Some of the respondents to Wiener’s tweet claimed that “everyone benefits” from transit, so everyone (except perhaps the transit riders themselves) should pay for it. On one hand, it is easy to show that many non-transit riders don’t benefit from transit at all. On the other hand, it’s possible to argue that “everyone benefits” from everything, whether they use it or not, but that doesn’t mean that society could work if everything were free. For example, it could be argued that everyone benefits from movies in movie theaters because the people watching the movies aren’t robbing banks or starting arson fires, but if we insisted that movies be free, we’d get a lot lower quality movies.
Wiener’s claim that charging people a significant fraction of the cost of transit would “harm low income ppl” is also specious. If some farmers produce organic food and generously sell it for less than it cost them to grow it, are they actively harming people if the prices they charge are still too high for some to pay? Clearly, the answer is “no.” The “harm” may be that some peoples’ incomes may be too low for them to afford essential goods and services, but the remedy for that is not to target one or two of those goods and services and subsidize them but to find out why those peoples’ incomes are low and to fix those problems.
The important thing that Wiener and the backers of the free-transit movement fail to understand is that prices provide critical signals to both users and producers indicating what something is worth. If prices are low, users will want more but producers will provide less. If prices are high, producers will make more but some users might be discouraged from purchases. If transit ridership is declining even though three-fourths of the cost of transit is subsidized by taxpayers, that’s a signal that transit really isn’t worth much to potential travelers.
Conclusions
The latest data show that ridership is declining despite increased spending on transit. The reason for that is that transit is not capable of competing against other modes of travel. Rather than trying to figure out how to “save transit,” people who care about mobility, low-income people, and the environment should worry about making sure that what replaces transit does so economically, safely, and with environmental sensitivity.
The 2018 National Transit Database includes more than 30 spreadsheets that are sometimes difficult to understand. The Antiplanner has collapsed the most useful data into a single spreadsheet showing ridership, passenger miles, service, fares, costs, and other data. The raw data for every transit agency and mode are in rows 1 through 4320 and columns A through Y.
Columns Z and AA are the Antiplanner’s calculations of energy consumption and greenhouse gas emissions that will be discussed in detail in next week’s policy brief.
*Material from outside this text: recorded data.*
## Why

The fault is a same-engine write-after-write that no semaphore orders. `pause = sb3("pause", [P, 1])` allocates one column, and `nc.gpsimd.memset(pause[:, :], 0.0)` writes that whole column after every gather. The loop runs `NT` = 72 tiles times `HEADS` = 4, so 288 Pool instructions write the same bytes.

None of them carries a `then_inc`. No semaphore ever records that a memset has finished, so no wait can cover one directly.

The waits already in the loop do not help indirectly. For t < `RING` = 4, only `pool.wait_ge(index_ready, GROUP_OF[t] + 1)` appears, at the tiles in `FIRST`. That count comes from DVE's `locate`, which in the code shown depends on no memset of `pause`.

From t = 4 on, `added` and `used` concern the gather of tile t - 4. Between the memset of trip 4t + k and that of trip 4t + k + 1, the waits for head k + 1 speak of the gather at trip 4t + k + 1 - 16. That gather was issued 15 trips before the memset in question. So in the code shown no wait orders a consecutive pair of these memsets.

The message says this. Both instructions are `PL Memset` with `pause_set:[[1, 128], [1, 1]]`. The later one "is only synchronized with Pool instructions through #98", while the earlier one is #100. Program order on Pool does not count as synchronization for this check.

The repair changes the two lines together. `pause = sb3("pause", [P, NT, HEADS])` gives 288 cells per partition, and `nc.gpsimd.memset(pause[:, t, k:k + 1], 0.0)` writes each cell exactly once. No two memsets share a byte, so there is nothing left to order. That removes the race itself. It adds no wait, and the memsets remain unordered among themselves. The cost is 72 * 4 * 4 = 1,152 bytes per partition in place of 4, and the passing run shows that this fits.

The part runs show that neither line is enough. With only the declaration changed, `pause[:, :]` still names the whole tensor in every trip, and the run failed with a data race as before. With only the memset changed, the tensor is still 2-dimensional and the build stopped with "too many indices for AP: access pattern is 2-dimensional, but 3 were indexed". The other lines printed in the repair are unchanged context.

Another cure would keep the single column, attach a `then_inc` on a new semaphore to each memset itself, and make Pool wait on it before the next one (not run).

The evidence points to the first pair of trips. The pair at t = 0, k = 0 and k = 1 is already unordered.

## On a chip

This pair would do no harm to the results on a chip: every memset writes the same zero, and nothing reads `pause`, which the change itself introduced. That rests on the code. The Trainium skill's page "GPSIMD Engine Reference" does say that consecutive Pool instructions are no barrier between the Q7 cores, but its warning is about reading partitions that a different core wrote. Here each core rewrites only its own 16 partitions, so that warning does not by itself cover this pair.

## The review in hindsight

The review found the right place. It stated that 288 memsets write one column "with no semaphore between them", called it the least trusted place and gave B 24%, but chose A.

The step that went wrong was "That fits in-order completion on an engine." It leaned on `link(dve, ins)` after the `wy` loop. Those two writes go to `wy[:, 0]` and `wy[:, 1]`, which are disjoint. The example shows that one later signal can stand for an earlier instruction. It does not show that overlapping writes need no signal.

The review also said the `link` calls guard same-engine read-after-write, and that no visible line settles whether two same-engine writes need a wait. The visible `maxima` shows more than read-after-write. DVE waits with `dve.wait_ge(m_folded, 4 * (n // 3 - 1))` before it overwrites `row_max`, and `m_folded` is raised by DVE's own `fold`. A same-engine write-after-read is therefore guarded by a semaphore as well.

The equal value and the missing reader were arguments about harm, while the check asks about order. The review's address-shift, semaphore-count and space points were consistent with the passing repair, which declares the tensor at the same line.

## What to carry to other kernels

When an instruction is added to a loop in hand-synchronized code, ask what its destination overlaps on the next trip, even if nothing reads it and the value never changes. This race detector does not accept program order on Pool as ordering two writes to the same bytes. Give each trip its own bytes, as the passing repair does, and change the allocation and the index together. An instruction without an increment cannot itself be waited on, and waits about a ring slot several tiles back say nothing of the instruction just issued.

Columns AB through AQ are calculations of such indicators as miles per hour, average vehicle occupancies, fares per trips/passenger mile, and costs per trip, passenger mile, and vehicle revenue mile. Summaries by mode are in rows 4327 through 4368. Summaries by urban area are in rows 4380 through 4870.
One item that is questionable is column Y, the miles of rail transit. The data in the spreadsheet providing this information was entered inconsistently, so check the numbers in this column before quoting them. Fortunately, these numbers aren’t needed for any later calculations.
I’d be curious what some of the agencies numbers look like before and after dedicated taxes were enacted. It seems like a few areas have enacted dedicated taxes for transit. Does that extra revenue lead to that area carrying a higher proportion of transit riders? How about when compared to metros that didn’t enact it?
Congress incentivizes bad behavior……….for everything in life.
But as long as federal dollars tease the ambitions for short career politicians to leave lasting legacies.